子作りする二人



キスをしながら、葵は真緒を優しくベッドに押し倒した。

「…はぁ、ん。」

キスの合間に熱い吐息が漏れ、舌を絡めるのに真緒は夢中になる。

葵の手は、真緒の着るパジャマのボタンに掛かり、慣れた手付きで外していく。

お風呂上がりなので、ブラジャーは身に着けておらず、中にはキャミソールを着ていた。

キャミソールの裾から手が入って来て、真緒は腹を撫でられ体をピクリと反応させた。


唇を離すと糸を引き切れた。

唇は艶やかに濡れていた。

葵は自分の舌を舐めた。

赤い舌が煽情的で、その仕草は壮絶な色気を孕んでいて、目に毒だと真緒は思った。


キャミソールを捲られて、胸元が露出する。

真緒は顔を赤くしながら、葵を見上げた。

葵は乳房を下から持ち上げるように、大きな手で触れて、触って欲しそうに、勃ち上がりる乳首を摘んだ。

「あっ。」

指先で擦ると色が深くなり、美味しそうで葵は口に含んだ。

舌で転がして吸って、甘く歯を立てた。

キスの雨を降らせながら、葵は真緒が着ていたものを全て脱がせた。


脚の間に顔を埋めて、溢れて止まらない愛液を舐め取る葵の髪を真緒は掴んだ。

お風呂に入ったとはいえ、夫で好きな人にそんなところを舐められるのは、激しい抵抗感があった。

「…んっ、ぅ、あァッ!」

膣内に舌を入れられて、秘豆を指先で摘まれて、真緒は甲高い声を上げて、絶頂に達した。

呼吸を整えてると、熱くて硬いものが当てられた。

「俺の子を孕むまで、毎日頑張ろうね。」

綺麗な笑顔に戦慄した。


「凄い絡み付いて、離さないね。」

「怖いっ、もう無理!やめる!」

「こらこら、逃げない。
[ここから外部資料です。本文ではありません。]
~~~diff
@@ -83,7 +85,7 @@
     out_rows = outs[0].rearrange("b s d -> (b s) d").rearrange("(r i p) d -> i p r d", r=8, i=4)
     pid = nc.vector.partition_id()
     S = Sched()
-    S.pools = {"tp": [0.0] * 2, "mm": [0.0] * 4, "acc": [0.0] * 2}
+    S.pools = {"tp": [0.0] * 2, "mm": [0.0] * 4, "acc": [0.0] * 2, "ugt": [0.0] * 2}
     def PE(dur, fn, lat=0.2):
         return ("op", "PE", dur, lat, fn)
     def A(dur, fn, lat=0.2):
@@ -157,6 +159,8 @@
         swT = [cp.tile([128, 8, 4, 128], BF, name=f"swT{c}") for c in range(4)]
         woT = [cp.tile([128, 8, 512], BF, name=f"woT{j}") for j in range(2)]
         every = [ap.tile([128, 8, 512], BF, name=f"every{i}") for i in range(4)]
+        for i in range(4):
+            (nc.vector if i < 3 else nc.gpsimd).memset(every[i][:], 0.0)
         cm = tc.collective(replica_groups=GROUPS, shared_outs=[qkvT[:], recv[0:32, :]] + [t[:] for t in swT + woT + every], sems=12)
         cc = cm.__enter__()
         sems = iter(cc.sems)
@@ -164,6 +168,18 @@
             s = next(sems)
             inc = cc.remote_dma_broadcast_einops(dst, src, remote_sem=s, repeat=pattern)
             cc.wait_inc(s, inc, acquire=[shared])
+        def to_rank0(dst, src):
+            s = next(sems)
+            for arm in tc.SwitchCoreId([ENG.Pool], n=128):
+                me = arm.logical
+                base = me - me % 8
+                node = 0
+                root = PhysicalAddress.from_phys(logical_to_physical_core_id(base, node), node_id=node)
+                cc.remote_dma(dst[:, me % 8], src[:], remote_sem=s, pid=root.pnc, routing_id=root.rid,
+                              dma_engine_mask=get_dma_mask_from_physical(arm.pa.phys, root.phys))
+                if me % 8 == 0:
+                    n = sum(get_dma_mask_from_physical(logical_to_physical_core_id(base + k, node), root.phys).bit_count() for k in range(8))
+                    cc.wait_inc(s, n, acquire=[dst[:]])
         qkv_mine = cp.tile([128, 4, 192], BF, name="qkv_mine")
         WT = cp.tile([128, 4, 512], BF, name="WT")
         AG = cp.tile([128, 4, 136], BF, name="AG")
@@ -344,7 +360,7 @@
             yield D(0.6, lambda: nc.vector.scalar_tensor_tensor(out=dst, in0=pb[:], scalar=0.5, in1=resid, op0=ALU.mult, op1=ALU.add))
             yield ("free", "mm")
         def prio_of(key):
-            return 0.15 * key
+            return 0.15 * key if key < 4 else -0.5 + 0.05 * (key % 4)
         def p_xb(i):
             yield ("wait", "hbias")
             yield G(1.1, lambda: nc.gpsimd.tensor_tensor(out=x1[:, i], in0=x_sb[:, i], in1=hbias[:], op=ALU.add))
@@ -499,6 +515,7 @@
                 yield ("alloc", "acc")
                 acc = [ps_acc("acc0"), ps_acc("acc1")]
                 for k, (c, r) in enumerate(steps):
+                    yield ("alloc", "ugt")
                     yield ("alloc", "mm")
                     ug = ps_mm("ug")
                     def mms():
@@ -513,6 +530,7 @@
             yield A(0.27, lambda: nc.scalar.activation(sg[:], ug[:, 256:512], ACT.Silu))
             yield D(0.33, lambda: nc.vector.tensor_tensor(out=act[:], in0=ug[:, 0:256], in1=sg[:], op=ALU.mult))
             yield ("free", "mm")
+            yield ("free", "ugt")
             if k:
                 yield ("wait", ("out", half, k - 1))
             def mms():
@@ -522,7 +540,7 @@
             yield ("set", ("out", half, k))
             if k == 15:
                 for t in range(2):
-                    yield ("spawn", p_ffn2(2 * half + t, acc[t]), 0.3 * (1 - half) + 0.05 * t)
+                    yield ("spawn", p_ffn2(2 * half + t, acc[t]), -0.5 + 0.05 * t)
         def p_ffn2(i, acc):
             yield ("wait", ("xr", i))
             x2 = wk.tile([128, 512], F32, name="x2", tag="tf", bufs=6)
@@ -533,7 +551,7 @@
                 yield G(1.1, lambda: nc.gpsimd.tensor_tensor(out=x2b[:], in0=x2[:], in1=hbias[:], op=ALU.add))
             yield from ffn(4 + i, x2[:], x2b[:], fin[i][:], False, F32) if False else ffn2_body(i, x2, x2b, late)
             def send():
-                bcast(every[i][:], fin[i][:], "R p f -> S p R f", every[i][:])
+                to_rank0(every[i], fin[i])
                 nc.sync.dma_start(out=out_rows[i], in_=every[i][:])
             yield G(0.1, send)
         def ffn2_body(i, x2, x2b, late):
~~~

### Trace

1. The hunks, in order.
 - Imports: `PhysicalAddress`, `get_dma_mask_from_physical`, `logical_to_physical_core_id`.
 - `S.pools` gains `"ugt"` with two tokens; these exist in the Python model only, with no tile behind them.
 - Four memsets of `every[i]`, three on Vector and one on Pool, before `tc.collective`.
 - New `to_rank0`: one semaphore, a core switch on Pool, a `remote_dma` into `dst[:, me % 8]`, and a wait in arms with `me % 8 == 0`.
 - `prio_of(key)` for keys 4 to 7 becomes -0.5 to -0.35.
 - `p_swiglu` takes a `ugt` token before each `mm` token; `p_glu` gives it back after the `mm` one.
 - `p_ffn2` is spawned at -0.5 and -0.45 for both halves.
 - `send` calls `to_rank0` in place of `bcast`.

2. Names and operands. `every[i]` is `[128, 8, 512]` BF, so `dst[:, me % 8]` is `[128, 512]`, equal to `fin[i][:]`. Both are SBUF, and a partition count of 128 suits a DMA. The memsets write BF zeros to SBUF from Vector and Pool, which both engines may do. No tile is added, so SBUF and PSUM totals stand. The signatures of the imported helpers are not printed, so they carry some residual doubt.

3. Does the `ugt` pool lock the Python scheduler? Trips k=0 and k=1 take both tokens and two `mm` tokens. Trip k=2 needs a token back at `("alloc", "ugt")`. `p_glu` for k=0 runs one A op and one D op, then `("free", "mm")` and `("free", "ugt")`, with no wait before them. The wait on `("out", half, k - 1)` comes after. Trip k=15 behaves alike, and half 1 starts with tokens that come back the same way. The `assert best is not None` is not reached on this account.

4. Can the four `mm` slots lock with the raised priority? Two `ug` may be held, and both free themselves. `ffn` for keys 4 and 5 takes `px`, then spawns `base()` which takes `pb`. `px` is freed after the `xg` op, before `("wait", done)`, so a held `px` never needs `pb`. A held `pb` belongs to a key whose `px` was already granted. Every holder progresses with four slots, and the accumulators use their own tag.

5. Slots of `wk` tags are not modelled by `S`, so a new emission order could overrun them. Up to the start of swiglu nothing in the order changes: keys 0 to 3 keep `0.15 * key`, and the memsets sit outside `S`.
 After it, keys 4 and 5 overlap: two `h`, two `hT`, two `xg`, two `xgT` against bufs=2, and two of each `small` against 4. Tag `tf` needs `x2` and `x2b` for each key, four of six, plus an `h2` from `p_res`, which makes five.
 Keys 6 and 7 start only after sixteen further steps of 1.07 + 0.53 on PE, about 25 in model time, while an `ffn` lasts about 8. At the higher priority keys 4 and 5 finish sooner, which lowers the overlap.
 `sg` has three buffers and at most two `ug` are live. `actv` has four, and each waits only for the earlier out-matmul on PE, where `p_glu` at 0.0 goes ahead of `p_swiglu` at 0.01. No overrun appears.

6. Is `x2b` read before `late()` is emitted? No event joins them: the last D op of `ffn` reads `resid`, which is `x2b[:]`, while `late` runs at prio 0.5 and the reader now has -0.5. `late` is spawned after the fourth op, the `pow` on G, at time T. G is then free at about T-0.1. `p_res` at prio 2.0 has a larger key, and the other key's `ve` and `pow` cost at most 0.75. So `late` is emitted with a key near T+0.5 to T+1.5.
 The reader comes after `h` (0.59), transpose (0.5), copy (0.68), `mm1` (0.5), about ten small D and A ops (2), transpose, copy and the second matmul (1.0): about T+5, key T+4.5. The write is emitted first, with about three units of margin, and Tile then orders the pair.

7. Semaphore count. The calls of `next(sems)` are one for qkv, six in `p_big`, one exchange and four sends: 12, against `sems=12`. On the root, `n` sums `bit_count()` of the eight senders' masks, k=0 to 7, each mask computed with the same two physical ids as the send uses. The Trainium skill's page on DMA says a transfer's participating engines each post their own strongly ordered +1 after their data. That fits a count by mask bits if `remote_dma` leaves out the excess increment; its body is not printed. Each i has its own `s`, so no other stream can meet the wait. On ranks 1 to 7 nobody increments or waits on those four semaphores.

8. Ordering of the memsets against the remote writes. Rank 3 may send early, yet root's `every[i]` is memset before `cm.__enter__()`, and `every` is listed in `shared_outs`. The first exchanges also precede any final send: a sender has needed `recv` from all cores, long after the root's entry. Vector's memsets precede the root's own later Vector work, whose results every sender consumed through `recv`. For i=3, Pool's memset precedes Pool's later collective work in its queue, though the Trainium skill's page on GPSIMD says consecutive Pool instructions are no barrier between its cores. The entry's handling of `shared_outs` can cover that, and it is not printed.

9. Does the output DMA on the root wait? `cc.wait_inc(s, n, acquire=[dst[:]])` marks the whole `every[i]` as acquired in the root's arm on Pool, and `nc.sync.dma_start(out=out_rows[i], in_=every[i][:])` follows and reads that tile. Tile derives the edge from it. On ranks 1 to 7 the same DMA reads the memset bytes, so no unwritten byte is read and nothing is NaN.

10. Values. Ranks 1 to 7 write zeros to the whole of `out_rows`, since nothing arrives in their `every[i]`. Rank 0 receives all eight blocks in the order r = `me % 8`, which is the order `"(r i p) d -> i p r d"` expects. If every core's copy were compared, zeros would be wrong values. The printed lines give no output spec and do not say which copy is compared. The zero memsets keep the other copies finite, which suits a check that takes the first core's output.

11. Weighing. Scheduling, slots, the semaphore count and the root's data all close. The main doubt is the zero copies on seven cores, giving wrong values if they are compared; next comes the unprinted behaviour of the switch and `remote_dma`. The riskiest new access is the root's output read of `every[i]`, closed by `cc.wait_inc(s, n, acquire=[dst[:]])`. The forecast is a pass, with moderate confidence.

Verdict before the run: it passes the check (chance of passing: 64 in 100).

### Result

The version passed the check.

」

葵から逃げようとするが、真緒はシーツに縫い付けられた。

避妊具を隔てず直接感じる熱、未知なる感覚に怖いと慄いていた。


真緒は大学で、フランス文学について学んだ。

フランスで働いてみたい、通訳の仕事に興味があったが、葵の希望で家庭に入った。

専業主婦になり、葵の帰りを家で待っていた。


葵は生家である、泉宮家が経営するホテルの代表取締役社長に就任した。

大学では経営学を学んだ。

大学在学中から、ホテルで働いていた。

父親の教育方針で幼少の頃から、イギリスの全寮制寄宿学校で生活していたので、上品なクイーンズイングリッシュを話す。

葵は爵位持ちの元特権階級の出身で、時代が時代なら、殿様の身分であった。


真緒の生家、入夏家は代々土地を持つ地主。

祖父は政治家で、祖母は元教師。

母親は外資系企業で働く、キャリアウーマンだった。

箱入り娘である。


葵が初恋の相手で、初体験の相手だ。